Sin perder el metro y medio de distancia le pregunté varias veces cuáles eran los pronósticos. Me respondió que, dado que todas las potencias mundiales están buscando una vacuna, lo lógico es que la pesadilla termine recién cuando la encuentren.
—Si no —siguió, aunque sin tanto énfasis: esta opción le resultaba más improbable—, nuestra sociedad va a cambiar. Va a ser como fue hace doscientos años, no va a haber más recitales y los chicos se van a educar con institutrices.

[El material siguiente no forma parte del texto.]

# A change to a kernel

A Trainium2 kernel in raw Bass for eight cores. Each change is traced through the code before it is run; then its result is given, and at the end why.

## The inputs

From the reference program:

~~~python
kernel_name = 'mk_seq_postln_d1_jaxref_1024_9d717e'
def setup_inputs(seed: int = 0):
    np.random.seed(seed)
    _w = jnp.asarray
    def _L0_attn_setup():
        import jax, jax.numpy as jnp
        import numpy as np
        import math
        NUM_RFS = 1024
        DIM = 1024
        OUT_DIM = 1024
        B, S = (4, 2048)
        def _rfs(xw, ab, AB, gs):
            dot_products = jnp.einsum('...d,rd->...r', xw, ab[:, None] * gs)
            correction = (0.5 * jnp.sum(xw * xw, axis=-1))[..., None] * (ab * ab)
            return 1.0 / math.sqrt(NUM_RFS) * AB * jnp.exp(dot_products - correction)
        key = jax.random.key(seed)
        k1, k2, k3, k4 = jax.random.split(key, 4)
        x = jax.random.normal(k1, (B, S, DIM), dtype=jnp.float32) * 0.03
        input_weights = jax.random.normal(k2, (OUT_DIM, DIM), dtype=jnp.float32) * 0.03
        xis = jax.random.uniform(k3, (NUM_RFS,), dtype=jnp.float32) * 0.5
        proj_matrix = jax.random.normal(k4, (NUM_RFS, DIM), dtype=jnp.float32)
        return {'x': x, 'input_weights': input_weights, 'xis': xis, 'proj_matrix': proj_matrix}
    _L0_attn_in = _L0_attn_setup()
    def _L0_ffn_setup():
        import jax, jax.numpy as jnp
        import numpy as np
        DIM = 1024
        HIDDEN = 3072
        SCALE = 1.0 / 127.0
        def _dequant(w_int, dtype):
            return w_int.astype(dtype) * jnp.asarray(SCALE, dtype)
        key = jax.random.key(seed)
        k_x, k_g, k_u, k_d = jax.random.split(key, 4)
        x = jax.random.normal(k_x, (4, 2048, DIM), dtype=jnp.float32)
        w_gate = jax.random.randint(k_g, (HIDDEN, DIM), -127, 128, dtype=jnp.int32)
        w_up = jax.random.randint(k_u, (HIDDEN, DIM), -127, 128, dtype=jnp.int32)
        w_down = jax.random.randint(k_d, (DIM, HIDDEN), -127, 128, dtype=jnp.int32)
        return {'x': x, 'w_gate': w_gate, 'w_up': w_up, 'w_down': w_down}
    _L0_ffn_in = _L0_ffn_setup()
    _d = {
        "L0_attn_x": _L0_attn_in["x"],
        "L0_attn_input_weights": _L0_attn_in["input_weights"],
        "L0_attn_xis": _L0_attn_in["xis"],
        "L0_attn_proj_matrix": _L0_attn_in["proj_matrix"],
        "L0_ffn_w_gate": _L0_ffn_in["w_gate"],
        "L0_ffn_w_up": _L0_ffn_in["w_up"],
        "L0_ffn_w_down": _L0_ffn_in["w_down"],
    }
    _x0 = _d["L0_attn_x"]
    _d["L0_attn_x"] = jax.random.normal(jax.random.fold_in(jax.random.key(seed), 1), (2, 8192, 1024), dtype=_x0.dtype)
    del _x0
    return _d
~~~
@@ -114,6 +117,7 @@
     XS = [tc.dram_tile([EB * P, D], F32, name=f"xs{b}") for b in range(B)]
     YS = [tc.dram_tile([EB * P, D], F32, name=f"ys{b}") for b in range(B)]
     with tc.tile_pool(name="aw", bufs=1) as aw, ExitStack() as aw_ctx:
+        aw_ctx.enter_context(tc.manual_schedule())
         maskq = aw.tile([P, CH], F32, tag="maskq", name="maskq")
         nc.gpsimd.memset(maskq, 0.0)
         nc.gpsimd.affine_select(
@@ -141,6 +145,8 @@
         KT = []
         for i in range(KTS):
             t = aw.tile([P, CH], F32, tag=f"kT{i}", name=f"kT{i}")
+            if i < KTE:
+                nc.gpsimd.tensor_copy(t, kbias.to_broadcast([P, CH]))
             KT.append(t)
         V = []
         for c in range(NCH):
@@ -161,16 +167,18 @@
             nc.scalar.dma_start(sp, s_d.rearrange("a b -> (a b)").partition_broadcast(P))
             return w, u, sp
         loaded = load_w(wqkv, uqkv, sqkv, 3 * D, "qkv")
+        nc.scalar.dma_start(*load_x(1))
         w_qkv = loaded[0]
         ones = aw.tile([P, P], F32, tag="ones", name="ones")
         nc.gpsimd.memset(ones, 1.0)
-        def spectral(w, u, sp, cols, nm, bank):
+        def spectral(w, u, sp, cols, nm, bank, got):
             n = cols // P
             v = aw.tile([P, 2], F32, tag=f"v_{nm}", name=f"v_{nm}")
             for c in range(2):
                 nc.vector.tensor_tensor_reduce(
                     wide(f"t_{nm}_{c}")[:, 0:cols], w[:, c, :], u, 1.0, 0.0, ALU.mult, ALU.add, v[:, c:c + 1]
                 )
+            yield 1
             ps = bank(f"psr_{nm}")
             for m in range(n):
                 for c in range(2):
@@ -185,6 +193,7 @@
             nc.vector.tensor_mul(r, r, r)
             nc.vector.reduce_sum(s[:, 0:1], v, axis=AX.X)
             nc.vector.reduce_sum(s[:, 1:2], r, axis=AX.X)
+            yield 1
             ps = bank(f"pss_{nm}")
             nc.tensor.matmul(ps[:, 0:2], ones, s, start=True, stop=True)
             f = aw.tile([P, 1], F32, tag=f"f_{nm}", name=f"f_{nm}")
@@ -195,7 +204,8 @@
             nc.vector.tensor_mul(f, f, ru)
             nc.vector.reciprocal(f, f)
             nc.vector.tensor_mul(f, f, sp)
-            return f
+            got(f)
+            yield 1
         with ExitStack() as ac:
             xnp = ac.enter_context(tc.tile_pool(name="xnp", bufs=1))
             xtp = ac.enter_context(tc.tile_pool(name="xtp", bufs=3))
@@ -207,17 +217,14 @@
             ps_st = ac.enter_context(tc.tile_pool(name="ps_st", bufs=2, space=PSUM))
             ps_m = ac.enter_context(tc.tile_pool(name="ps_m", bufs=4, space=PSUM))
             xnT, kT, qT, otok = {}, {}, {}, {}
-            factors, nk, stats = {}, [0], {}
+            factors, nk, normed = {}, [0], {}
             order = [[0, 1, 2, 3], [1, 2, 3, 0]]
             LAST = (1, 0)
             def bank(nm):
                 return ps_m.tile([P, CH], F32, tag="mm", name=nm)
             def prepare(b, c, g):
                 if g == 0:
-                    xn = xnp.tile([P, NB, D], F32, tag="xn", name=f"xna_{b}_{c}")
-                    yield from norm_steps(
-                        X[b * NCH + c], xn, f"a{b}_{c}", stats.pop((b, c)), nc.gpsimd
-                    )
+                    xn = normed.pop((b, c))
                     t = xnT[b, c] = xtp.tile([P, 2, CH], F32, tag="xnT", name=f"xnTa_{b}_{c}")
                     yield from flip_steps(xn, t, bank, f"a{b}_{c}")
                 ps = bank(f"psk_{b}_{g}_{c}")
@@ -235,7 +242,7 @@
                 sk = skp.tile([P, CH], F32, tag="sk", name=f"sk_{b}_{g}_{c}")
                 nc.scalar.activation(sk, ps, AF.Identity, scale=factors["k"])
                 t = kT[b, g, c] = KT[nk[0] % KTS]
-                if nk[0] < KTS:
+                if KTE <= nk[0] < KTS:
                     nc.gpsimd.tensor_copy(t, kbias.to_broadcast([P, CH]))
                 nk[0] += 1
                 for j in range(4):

Me sorprendió lo de las institutrices. Mi mamá no es una mina muy lectora y estoy bastante segura —o estaba— de que no pasa mucho tiempo pensando en el siglo XIX. Yo, en cambio, crecí con esa obsesión: me crié en la ortodoxia judía porteña y desde chica notaba que mi vida se parecía más a la de las novelas que cada tanto venían con el diario, que al mundo que me mostraban las tapas de las revistas dominicales de esos mismos diarios. Así que, al escuchar a mi mamá, y una vez que se fue, me quedé pensando en eso: en los años que había pasado encerrada en mi habitación —igual que ahora en mi casa— soñando con ser institutriz como Meg March, como Jane Eyre y como tantas otras protagonistas de mis novelas favoritas que no eran tan pobres como para ser sirvientas ni tan ricas como para no trabajar.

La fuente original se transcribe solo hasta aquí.